All I can ever remember after a training trip is taking off and putting on a uniform, and running around the ball park under the inspiration of John McGraw, and he is some inspirer.
The heavier a man gets through the winter, the harder the routine work is for him, and a few years ago I almost broke down and cried out of sympathy for Otis Crandall, who arrived in camp very corpulent.
“What have you been doing this winter, Otie?” McGraw asked him after shaking hands in greeting, “appearing with a show as the stout lady? You’ll have to take a lot of that off.”
“Taking it off” meant running several miles every day so bundled up that the Indiana agriculturist looked like the pictures published of “Old Doc” Cook which showed him discovering the north pole. Ever since, Crandall’s spring training, like charity, has begun at home, and he takes exercise night and morning throughout the winter, so that when he comes into camp his weight will be somewhere near normal. In 1911 he had the best year of his career. He is the type of man who cannot afford to carry too much weight. He is stronger when he is slimmer.

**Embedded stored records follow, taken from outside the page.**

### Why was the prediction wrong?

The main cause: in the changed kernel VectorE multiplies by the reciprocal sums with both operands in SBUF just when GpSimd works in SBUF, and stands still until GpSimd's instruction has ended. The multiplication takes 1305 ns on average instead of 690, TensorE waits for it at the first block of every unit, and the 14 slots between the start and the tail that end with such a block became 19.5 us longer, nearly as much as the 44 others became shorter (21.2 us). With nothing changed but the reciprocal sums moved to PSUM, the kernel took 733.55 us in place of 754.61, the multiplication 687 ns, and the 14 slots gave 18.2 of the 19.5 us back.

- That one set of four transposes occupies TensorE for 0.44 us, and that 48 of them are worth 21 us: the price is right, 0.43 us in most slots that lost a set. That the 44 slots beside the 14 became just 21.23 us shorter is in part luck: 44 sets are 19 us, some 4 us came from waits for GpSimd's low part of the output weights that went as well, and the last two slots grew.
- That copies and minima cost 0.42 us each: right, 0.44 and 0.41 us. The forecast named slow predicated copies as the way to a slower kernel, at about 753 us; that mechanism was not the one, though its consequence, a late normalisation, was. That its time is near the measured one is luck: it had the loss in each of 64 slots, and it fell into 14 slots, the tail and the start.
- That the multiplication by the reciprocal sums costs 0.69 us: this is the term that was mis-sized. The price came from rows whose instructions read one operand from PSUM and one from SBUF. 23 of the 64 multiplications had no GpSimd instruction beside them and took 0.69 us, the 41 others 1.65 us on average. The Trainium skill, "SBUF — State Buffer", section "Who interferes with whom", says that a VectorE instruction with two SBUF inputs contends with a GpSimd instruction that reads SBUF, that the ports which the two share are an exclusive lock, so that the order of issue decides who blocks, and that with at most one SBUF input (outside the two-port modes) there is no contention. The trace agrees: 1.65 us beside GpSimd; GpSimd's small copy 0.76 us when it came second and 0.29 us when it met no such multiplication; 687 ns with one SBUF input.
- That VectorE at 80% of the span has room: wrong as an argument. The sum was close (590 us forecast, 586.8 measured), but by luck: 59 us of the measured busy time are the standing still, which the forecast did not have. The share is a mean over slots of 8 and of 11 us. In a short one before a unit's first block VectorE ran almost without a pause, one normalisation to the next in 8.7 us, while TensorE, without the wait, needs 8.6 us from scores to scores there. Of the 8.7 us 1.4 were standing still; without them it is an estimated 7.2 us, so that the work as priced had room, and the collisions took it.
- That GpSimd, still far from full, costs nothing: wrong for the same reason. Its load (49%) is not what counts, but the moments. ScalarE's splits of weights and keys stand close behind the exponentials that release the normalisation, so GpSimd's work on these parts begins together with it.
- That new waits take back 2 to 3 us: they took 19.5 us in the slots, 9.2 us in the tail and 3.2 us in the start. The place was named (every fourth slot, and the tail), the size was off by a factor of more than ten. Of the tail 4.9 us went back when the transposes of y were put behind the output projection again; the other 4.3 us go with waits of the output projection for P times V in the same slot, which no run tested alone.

In contrast to him is George Wiltse, who maps out a training course with the idea of adding several pounds, as he is better with all the real weight he can put on. By that I do not mean any fat.

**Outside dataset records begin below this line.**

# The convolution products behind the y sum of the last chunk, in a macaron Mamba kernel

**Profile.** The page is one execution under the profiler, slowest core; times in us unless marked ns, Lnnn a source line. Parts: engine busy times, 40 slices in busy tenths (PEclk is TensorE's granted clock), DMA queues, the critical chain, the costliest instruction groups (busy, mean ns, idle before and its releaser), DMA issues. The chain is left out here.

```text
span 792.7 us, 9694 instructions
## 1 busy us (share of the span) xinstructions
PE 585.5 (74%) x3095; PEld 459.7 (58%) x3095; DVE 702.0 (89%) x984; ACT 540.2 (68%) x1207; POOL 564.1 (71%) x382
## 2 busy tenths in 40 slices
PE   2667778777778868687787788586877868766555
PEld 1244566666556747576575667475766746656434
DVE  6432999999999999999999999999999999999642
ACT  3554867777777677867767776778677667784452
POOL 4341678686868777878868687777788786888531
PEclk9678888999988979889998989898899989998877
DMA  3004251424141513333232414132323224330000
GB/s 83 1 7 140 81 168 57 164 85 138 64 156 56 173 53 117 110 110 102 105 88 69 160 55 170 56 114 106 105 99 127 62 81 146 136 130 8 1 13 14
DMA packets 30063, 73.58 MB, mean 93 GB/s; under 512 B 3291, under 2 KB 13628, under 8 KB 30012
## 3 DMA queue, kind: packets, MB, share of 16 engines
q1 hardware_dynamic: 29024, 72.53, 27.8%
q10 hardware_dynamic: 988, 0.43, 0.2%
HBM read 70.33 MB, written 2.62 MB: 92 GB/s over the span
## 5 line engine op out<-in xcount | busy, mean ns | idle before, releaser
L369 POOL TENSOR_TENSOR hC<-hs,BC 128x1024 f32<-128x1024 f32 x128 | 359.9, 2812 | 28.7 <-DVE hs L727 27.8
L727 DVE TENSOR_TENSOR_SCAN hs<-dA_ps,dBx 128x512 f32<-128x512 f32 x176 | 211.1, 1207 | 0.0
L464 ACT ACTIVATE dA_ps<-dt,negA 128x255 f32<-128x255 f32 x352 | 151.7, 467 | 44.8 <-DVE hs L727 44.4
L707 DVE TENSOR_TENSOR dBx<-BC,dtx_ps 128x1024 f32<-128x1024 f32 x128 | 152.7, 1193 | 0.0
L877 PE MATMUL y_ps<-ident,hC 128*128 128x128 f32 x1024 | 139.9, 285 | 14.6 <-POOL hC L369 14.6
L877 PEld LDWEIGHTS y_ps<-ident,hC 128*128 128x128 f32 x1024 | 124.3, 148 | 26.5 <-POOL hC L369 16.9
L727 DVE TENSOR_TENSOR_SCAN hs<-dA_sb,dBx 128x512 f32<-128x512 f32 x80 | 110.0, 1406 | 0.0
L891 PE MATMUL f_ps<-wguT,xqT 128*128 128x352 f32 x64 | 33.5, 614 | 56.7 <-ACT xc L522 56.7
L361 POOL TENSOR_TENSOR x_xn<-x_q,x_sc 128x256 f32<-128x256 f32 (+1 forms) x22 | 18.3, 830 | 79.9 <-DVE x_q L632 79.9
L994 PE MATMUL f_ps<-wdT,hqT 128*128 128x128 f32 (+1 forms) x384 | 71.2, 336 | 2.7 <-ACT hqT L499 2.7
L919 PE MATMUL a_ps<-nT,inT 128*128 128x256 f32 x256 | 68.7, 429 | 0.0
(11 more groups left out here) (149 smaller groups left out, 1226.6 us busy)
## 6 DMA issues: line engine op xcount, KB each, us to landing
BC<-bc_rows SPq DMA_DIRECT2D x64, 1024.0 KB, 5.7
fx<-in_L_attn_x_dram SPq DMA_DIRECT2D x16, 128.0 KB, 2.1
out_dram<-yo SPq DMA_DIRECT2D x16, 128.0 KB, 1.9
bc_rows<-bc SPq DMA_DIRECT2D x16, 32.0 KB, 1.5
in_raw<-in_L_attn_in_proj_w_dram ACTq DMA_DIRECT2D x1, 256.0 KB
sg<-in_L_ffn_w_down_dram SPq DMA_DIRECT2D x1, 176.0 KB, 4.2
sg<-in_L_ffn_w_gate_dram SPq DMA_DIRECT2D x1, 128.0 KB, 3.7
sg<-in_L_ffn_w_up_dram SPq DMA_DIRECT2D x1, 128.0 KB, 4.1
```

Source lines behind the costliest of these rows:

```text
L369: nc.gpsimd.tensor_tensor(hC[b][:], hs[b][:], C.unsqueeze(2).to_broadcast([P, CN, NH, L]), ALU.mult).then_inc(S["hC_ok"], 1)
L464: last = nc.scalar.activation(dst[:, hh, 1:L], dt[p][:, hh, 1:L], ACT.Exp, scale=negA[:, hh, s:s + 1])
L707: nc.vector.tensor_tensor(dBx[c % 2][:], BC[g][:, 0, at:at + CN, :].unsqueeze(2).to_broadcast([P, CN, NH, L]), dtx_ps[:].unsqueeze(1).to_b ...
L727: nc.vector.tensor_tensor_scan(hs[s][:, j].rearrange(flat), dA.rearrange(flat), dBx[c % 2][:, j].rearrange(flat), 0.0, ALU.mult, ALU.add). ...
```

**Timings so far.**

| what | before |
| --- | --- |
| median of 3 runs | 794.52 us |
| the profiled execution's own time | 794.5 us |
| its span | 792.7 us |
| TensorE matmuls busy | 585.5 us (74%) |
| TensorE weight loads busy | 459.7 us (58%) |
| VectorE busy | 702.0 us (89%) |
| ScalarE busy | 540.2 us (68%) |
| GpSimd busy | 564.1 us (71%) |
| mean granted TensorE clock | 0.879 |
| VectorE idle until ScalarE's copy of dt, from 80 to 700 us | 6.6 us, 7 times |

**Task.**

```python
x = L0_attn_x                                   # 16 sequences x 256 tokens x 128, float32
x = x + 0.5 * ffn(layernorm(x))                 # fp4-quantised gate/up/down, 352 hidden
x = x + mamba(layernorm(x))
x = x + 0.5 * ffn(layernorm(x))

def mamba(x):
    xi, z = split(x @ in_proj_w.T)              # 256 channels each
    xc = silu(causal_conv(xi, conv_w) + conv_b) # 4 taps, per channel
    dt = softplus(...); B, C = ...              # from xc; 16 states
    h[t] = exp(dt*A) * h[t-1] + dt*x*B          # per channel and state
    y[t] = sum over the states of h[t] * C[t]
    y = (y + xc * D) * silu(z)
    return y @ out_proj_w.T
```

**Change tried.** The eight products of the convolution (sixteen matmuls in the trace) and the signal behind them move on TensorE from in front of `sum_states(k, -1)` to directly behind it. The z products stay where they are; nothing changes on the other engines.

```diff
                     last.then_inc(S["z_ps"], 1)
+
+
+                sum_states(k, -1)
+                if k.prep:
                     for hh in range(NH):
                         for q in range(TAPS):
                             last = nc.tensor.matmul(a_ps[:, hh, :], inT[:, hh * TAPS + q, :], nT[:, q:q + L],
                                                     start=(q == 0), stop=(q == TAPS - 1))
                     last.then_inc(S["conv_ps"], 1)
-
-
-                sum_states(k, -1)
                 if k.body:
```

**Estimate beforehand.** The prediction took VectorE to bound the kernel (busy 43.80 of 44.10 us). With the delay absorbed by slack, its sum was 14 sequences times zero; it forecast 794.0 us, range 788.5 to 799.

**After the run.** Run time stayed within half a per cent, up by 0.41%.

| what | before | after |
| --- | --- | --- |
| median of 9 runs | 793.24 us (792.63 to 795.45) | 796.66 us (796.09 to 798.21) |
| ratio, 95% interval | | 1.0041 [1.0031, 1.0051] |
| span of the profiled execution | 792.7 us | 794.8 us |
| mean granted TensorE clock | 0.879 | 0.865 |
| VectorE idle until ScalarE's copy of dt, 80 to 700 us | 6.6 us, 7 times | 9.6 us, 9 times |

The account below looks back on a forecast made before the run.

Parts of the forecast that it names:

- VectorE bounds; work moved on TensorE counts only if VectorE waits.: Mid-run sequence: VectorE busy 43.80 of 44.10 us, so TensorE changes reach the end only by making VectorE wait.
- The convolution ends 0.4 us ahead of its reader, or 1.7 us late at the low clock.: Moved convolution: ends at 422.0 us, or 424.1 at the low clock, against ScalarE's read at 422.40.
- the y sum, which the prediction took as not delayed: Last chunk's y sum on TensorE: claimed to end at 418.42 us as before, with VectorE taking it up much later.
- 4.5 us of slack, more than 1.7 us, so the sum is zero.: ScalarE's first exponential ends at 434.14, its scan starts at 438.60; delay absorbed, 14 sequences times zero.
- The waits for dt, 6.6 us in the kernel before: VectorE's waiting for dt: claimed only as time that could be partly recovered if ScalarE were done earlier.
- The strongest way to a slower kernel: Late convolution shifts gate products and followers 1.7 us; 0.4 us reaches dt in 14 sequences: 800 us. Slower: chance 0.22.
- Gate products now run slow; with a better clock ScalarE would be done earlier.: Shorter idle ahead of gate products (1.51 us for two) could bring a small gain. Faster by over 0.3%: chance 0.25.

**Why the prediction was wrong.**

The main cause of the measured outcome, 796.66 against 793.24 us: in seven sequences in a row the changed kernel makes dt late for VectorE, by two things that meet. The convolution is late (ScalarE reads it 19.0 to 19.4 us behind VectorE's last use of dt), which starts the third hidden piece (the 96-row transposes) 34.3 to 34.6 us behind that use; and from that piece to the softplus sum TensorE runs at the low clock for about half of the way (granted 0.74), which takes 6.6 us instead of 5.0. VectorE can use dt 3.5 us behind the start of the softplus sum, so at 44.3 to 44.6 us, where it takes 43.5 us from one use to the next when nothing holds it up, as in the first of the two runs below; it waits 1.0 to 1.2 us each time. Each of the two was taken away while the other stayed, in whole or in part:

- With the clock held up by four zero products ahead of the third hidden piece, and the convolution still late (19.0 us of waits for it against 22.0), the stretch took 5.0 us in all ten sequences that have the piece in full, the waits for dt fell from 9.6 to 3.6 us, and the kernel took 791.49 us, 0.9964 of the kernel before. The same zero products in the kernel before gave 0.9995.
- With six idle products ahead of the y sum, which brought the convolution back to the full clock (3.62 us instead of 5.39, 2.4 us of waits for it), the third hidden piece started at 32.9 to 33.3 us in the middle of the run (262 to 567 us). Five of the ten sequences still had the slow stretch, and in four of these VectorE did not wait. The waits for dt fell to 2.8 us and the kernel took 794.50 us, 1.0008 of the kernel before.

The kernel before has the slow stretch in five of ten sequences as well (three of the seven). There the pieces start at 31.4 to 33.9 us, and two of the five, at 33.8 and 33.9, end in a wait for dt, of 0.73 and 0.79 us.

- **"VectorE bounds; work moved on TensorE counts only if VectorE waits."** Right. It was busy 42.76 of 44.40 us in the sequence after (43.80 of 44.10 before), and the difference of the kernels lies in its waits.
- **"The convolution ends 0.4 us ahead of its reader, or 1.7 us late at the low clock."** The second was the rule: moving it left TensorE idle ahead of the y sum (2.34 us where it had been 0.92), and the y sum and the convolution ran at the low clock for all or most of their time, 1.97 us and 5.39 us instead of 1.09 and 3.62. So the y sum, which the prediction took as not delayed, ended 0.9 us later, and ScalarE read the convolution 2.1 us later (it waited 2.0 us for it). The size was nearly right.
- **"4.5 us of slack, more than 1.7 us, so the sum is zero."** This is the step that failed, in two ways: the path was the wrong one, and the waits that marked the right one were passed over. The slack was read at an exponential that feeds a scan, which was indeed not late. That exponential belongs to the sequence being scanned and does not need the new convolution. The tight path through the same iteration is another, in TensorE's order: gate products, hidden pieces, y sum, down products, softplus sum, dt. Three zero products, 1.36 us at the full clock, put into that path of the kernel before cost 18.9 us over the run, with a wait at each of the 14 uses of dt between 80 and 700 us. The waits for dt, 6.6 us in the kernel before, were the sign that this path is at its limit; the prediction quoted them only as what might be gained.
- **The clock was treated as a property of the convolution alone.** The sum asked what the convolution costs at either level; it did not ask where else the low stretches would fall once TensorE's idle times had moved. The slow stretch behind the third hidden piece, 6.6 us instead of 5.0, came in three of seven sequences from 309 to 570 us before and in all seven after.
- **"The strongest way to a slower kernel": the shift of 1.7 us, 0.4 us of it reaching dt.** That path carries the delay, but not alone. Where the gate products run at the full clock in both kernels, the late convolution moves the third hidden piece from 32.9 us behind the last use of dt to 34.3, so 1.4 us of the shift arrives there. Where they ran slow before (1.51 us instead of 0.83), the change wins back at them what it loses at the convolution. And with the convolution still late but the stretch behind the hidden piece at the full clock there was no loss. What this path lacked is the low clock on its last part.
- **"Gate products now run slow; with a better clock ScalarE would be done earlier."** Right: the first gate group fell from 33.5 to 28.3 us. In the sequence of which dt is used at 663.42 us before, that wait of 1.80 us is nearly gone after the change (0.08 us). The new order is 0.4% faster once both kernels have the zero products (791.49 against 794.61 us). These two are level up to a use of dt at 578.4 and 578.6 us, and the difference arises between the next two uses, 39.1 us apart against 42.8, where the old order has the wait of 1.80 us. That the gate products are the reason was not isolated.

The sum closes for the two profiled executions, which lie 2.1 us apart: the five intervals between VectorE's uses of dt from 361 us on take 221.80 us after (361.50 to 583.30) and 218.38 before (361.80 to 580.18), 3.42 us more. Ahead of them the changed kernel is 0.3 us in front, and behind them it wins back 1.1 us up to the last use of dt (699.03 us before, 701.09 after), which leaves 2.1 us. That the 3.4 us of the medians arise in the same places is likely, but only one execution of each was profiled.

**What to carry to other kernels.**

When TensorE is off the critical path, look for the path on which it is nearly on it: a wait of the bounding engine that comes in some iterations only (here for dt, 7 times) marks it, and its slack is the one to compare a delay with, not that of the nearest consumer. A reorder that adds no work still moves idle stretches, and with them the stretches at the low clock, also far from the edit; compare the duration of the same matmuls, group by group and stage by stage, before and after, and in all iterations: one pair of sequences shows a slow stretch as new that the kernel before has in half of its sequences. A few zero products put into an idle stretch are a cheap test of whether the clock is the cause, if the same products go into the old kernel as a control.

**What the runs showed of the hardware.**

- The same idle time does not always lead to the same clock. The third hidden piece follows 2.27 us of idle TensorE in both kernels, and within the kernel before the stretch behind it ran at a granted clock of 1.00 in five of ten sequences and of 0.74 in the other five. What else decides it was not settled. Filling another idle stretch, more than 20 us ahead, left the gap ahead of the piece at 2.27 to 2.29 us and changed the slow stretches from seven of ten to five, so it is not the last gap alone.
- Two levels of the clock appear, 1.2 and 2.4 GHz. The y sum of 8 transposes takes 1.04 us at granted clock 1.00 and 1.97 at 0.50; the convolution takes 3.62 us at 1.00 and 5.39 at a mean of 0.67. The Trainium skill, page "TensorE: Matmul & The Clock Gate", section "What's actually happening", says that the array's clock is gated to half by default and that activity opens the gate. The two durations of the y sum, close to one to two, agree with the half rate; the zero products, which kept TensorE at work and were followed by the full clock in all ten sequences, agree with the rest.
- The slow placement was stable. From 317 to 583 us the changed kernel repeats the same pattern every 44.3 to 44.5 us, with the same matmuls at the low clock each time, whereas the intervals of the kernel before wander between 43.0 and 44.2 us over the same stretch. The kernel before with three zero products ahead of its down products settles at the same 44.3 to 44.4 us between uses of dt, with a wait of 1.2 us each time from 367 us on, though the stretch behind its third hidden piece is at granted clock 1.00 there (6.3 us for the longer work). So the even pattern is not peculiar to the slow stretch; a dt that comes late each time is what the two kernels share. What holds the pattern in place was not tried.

George came whirling and spinning and waltzing and turkey-trotting and pirouetting across the field at Marlin Springs, Texas, the Giants’ spring training headquarters, one day in the spring of 1911, developing steps that would have ruled him off any cotillion floor in New York in the days of the ban on the grizzly bear and kindred dances. Suddenly he dove down with his left hand and reached as far as he could.
“What’s that one, George?” I yelled as he passed me.
“Getting ready to cover first base on a slow hit, Matty,” he replied, and was off on another series of hand springs that made him look more like a contortionist rehearsing for an act which he was going to take out for the “big time” than a ball-player getting ready for the season.
But perhaps some close followers of baseball statistics will recall a game that Wiltse took from the Cubs in 1911 by a wonderful one-hand reaching catch of a low throw to first base. Two Chicago runners were on the bags at the time and the loss of that throw would have meant that they both scored. Wiltse caught the ball, and it made the third out, and the Giants won the game. Thousands of fans applauded the catch, but the play was not the result of the exigencies of the moment. It was the outcome of forethought used months before.
Spectators at ball games who wonder at the marvellous fielding of Wiltse should watch him getting ready during the spring season at Marlin. He is a tireless worker, and when he is not pitching he is doing hand springs and other acrobatic acts to limber up all his muscles. It is torture then, but it pays in the end.